Data supplied
↓
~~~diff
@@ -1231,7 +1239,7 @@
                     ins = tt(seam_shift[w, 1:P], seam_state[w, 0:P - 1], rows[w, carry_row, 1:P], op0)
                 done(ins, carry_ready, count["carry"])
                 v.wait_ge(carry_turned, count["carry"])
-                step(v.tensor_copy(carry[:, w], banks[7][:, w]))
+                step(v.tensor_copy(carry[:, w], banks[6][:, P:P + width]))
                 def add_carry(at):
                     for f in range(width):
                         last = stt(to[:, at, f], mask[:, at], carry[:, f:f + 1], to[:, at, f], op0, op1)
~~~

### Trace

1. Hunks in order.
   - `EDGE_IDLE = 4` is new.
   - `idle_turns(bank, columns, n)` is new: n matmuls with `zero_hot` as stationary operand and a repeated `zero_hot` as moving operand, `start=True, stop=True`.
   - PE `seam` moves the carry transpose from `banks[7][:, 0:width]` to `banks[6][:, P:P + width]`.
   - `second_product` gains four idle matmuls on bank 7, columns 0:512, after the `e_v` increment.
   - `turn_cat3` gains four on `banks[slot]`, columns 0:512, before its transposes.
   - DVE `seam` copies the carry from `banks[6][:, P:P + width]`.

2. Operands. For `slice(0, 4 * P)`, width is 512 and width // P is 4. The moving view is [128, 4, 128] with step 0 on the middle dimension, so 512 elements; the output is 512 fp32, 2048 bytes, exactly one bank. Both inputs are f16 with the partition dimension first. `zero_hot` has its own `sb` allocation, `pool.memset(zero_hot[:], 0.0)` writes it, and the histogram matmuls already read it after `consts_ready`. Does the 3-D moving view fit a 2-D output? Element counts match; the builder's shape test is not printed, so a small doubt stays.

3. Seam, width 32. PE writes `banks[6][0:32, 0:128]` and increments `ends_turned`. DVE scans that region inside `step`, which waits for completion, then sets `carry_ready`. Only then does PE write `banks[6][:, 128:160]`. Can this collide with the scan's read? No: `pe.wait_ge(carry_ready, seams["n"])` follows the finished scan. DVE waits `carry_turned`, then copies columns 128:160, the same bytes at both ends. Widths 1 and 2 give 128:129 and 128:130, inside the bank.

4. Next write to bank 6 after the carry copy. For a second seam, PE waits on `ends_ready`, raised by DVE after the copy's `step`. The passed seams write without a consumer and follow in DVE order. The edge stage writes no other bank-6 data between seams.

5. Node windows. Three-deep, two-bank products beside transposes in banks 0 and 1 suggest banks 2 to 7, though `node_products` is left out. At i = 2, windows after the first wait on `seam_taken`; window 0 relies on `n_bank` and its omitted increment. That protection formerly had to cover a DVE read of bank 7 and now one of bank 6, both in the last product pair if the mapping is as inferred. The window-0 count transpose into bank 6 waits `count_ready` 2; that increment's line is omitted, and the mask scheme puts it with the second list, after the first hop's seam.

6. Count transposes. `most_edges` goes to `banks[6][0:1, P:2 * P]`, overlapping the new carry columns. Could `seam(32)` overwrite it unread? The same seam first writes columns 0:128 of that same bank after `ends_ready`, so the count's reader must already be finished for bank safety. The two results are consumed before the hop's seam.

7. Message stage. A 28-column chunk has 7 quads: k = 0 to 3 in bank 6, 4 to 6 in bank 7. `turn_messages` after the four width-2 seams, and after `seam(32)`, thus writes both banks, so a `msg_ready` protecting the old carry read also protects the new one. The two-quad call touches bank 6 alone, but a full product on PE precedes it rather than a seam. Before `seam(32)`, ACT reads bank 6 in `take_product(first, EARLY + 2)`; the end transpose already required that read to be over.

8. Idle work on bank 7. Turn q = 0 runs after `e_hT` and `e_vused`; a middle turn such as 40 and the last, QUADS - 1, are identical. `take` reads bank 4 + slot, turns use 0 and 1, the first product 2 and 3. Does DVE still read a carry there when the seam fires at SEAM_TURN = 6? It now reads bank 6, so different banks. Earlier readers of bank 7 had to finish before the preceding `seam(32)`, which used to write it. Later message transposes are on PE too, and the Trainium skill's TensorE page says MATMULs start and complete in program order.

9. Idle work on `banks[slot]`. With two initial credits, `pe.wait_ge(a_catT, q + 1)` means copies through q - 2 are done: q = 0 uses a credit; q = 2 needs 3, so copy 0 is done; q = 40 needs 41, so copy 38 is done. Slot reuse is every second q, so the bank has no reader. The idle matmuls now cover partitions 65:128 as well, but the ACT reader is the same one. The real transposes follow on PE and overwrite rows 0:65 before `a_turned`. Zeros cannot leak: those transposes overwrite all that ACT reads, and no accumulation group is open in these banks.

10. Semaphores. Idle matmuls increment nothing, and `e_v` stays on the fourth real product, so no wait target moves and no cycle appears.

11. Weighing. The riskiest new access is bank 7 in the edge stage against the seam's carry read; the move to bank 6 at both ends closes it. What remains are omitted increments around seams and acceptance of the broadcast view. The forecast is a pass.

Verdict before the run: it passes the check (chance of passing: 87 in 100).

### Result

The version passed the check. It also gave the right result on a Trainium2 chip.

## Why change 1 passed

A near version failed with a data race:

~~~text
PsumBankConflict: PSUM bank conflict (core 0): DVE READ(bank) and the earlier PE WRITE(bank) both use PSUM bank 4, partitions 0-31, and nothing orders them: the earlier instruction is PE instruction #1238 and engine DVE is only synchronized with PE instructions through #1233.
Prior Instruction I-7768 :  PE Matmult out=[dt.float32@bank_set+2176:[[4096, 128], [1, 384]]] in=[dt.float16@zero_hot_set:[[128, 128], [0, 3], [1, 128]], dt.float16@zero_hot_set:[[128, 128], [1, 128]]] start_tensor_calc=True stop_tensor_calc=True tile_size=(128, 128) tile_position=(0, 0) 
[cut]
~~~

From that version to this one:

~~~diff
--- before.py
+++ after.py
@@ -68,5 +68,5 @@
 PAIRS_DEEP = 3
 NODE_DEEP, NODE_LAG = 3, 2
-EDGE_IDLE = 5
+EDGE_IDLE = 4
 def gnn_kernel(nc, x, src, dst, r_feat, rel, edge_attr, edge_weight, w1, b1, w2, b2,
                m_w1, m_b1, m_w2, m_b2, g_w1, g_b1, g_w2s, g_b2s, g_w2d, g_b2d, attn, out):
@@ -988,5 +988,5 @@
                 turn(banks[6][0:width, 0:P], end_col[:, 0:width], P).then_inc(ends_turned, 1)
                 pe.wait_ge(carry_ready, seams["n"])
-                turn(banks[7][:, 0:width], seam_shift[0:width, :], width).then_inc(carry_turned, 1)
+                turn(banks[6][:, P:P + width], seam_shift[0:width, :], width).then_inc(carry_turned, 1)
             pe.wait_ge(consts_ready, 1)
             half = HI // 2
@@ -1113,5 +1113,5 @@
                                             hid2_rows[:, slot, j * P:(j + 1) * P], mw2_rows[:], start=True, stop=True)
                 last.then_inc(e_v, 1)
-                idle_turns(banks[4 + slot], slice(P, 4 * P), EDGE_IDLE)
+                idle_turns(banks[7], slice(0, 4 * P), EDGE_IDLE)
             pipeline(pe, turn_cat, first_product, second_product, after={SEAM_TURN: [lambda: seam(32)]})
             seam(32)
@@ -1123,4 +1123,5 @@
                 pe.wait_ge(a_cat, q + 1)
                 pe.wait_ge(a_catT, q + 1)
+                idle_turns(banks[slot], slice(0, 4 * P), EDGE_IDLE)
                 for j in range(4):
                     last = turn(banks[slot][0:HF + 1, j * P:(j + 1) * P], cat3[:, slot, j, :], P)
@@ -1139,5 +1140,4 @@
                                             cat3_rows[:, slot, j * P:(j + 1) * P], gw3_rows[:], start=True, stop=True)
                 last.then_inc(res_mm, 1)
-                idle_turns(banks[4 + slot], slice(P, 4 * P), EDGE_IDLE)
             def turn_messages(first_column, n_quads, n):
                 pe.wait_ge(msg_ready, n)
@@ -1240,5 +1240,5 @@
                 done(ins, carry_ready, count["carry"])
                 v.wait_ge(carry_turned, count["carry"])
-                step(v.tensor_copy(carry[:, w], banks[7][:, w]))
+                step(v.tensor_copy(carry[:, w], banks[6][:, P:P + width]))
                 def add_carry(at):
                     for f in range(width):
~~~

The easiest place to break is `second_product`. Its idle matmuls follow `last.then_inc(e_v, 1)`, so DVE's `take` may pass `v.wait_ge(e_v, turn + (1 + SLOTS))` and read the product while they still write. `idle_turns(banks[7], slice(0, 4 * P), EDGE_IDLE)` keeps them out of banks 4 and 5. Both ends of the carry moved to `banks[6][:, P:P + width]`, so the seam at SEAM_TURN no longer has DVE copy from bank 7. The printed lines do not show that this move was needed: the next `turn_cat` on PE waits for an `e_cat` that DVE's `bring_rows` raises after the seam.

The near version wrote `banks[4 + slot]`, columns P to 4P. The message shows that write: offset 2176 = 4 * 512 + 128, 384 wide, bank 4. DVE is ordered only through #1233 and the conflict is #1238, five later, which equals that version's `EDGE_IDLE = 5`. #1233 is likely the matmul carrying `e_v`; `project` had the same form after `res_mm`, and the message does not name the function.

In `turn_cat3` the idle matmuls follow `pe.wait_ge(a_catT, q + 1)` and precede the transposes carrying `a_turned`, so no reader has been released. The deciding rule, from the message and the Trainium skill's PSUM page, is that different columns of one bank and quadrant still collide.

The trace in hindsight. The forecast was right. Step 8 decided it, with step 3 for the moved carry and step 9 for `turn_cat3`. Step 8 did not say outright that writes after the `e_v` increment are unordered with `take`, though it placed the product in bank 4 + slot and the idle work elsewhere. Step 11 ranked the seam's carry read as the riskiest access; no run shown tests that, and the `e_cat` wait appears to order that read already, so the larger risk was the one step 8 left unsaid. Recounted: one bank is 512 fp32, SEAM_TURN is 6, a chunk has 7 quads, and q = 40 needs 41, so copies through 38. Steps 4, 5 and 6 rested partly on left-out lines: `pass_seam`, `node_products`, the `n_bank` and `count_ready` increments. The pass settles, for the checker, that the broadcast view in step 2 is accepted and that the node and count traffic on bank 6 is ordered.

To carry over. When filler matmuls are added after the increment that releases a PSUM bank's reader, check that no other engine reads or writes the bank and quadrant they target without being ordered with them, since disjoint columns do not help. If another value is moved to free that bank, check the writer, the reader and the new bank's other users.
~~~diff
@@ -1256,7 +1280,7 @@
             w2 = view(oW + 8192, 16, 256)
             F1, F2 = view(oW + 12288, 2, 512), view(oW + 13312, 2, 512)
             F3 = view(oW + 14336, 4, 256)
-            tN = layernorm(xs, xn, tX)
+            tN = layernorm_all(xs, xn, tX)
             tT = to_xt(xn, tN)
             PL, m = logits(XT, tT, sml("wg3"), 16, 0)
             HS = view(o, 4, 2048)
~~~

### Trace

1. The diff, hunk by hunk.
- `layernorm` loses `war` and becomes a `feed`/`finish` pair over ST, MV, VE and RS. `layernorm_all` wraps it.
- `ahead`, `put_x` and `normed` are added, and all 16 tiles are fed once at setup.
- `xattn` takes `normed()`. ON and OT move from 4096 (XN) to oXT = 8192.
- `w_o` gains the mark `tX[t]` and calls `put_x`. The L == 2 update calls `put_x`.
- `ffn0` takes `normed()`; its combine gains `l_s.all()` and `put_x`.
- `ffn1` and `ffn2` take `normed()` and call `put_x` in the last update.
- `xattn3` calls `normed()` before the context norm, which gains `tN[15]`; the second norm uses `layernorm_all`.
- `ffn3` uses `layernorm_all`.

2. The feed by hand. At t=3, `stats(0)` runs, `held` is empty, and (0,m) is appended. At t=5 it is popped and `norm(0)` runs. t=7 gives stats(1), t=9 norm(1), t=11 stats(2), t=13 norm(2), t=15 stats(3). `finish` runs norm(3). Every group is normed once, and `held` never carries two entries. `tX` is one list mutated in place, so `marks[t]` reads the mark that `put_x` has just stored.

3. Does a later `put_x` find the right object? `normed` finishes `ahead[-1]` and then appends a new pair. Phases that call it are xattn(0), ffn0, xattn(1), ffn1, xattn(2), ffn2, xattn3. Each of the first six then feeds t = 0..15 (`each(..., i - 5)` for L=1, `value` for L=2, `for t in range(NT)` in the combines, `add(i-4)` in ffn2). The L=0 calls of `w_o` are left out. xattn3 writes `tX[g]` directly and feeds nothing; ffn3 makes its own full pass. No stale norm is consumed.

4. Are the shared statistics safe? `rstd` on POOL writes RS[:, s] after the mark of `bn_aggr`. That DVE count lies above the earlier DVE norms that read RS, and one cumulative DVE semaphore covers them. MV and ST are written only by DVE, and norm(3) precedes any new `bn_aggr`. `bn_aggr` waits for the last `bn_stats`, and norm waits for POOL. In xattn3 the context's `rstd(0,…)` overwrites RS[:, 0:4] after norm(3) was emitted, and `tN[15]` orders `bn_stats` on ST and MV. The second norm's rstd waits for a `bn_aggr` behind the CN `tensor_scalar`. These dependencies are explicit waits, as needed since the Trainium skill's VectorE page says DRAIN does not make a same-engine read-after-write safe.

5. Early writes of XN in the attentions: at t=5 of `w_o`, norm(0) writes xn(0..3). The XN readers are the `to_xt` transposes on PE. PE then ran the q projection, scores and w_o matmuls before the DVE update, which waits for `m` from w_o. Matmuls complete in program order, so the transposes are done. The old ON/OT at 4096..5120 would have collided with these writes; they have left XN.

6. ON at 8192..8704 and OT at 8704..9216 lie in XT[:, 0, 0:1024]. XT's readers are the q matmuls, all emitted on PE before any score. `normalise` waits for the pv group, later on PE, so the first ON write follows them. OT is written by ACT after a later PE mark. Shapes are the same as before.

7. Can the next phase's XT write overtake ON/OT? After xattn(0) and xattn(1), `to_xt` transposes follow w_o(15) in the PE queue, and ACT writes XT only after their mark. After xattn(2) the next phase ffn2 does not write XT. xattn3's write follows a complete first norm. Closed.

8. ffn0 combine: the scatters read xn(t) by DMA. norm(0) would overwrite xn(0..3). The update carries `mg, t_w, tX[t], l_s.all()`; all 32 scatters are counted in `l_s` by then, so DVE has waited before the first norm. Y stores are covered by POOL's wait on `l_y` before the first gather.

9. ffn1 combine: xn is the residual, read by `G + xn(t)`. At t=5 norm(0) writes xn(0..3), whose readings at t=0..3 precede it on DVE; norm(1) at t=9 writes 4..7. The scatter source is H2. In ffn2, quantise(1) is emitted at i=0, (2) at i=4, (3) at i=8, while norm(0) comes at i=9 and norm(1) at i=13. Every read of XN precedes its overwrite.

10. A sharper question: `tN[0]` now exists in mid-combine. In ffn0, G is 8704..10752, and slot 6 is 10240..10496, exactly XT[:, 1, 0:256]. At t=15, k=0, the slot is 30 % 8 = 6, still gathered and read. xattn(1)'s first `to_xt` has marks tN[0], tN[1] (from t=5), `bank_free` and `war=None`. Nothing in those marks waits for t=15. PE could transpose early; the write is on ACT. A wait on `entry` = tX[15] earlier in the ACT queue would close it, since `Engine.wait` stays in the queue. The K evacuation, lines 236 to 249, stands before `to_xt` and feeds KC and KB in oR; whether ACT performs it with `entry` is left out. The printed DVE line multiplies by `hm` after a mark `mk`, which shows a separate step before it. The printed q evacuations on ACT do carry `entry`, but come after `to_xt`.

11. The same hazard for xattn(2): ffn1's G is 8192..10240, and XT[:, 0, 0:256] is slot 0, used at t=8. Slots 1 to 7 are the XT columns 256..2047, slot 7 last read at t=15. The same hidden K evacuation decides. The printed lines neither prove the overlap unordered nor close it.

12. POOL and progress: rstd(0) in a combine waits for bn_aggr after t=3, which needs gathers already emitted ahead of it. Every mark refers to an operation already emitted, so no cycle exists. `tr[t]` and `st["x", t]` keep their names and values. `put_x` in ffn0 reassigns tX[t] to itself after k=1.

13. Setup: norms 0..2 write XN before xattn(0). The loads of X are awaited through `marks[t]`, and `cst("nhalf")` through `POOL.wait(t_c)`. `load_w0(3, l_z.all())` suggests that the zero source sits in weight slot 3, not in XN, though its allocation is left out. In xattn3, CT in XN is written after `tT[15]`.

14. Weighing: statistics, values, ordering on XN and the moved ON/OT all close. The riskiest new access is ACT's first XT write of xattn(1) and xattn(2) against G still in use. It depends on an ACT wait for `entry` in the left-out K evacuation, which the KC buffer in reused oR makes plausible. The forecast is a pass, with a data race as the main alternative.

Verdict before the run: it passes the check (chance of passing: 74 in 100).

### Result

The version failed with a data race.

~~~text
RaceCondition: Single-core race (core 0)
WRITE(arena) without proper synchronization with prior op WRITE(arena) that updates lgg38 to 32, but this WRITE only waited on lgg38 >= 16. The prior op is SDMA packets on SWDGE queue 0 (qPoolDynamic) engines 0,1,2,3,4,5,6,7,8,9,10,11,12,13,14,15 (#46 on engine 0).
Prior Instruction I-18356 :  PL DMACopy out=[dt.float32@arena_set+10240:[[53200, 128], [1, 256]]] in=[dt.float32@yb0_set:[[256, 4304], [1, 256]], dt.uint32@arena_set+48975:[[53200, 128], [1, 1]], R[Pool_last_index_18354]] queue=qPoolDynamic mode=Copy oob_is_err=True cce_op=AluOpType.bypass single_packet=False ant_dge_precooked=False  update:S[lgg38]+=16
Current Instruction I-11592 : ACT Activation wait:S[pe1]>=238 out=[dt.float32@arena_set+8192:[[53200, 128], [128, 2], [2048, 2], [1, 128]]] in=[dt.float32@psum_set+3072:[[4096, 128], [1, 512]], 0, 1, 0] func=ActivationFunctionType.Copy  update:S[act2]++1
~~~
↑
Work required
A single number is the answer: the count of lines in the material above that contain "passes".

Result of the task
2